Chegas a uma fase da tua vida em que já não estás preocupado com o que os outros pensam, criaste e alcançaste um estatuto em que te são permitidas algumas coisas, a tua face está já riscada pelas linhas da vida, o teu sorriso está cansado das rasteiras que a vida te pregou, a tua alma está triste, mas tens uma garra impressionante e tocas a vida de quem se cruza contigo nesta viagem, na tua, na nossa viagem!
A viagem, onde, apesar de sermos passageiros deste comboio que vai passando pelas diferentes paragens, que vai apanhando e deixando passageiros em cada uma, é a viagem em que os nossos corpos e as nossas almas se vão cruzando com outros corpos e com outras almas, em que há aquelas que nos tocam ao primeiro olhar e aquelas com as quais já não nos queremos voltar a cruzar. Os degraus que caímos em cada paragem não nos matam à primeira vista.
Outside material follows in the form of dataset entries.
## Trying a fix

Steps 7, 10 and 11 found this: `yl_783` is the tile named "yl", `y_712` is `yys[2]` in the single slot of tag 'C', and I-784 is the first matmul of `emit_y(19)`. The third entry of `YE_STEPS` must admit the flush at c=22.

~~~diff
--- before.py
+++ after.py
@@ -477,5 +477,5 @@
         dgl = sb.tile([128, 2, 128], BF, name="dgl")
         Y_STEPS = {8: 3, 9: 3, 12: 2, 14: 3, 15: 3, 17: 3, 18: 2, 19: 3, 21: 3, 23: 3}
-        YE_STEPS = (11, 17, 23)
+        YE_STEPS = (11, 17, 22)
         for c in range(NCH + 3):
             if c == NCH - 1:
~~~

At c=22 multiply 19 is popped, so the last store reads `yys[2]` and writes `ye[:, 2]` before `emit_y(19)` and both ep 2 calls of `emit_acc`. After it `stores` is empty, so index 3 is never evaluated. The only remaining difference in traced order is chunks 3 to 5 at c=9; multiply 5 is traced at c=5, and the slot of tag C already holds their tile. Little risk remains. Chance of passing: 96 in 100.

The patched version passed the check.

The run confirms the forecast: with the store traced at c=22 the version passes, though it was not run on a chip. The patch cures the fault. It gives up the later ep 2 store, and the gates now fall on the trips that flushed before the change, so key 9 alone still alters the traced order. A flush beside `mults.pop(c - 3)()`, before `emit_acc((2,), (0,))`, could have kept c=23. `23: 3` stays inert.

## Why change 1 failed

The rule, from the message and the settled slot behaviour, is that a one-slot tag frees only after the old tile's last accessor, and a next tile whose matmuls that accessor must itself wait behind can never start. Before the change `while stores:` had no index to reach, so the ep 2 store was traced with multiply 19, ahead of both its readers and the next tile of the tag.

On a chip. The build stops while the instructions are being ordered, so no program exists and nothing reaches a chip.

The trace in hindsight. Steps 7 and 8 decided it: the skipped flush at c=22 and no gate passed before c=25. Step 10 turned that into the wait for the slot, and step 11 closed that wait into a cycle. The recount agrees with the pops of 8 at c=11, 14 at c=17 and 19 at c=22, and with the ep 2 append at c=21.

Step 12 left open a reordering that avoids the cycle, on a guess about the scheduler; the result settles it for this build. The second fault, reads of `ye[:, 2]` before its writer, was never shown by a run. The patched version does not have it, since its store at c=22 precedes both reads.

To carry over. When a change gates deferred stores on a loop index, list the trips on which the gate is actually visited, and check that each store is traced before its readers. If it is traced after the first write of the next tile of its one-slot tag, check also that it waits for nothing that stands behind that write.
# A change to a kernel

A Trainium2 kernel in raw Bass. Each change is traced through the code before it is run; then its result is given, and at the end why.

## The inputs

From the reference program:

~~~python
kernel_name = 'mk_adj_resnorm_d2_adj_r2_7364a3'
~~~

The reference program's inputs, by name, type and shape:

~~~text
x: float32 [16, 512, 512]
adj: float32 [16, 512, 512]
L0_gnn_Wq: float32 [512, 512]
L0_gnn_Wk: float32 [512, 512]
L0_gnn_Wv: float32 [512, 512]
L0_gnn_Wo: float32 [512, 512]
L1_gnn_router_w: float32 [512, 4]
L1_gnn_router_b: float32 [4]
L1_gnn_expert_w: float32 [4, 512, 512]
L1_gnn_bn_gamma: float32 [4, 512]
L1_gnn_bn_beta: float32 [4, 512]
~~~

Há quem defenda que nos fortalecem, e eu acredito que sim, mas também nos vão matando aos poucos e, às vezes, esta morte interna é tão lenta e silenciosa que não se sente. Só te apercebes de que morreu um bocadinho de ti, quando finalmente descobres uma alegria interior que estava adormecida, e agora? Sentes-te vivo! E não é tão bom sentires-te assim? Respiras a vida e consigo respirar esse ar puro contigo. Sinto essa tua energia aqui. Estás iluminando e transpiras amor!
Tocas na mão mais nova do que tua e pedes paciência. «Tudo se resolve. Há que ter paciência!» E, para mim, também a paciência é sinónimo de amor. Ser paciente é ser amor na mais perfeita forma de amar alguma coisa ou de amar alguém!
E já me alonguei demais e, porventura, até me tornei repetitiva, mas nunca é demais relembrar que o amor derruba muros e constrói pontes. O amor sustenta até as obras menos sustentáveis. É a medição de superfície dos terrenos mais íngremes. É a onda mais perfeita do mar que nos abraça todos os dias. O amor são sorrisos, abraços, lágrimas sentidas e olhares profundos!
Amor é cuidar, partilhar, ouvir e sentir os outros como a nós mesmos. A nossa Cinderella, uma vez, disse-nos: «O amor é o maior segredo para tocar a vida dos outros.» E não achas que ela tem razão?
Ama muito. Dá-te sem medida. Toca a vida de quem passa por ti para que a tua passagem por esta vida não seja em vão. Toca a alma humana sendo, pura e simplesmente, outra alma humana! E como nos canta Salvador Sobral: «Não fazes favor nenhum em gostar de alguém, nem eu. Quem inventou o amor não fui eu, não fui eu, nem ninguém.»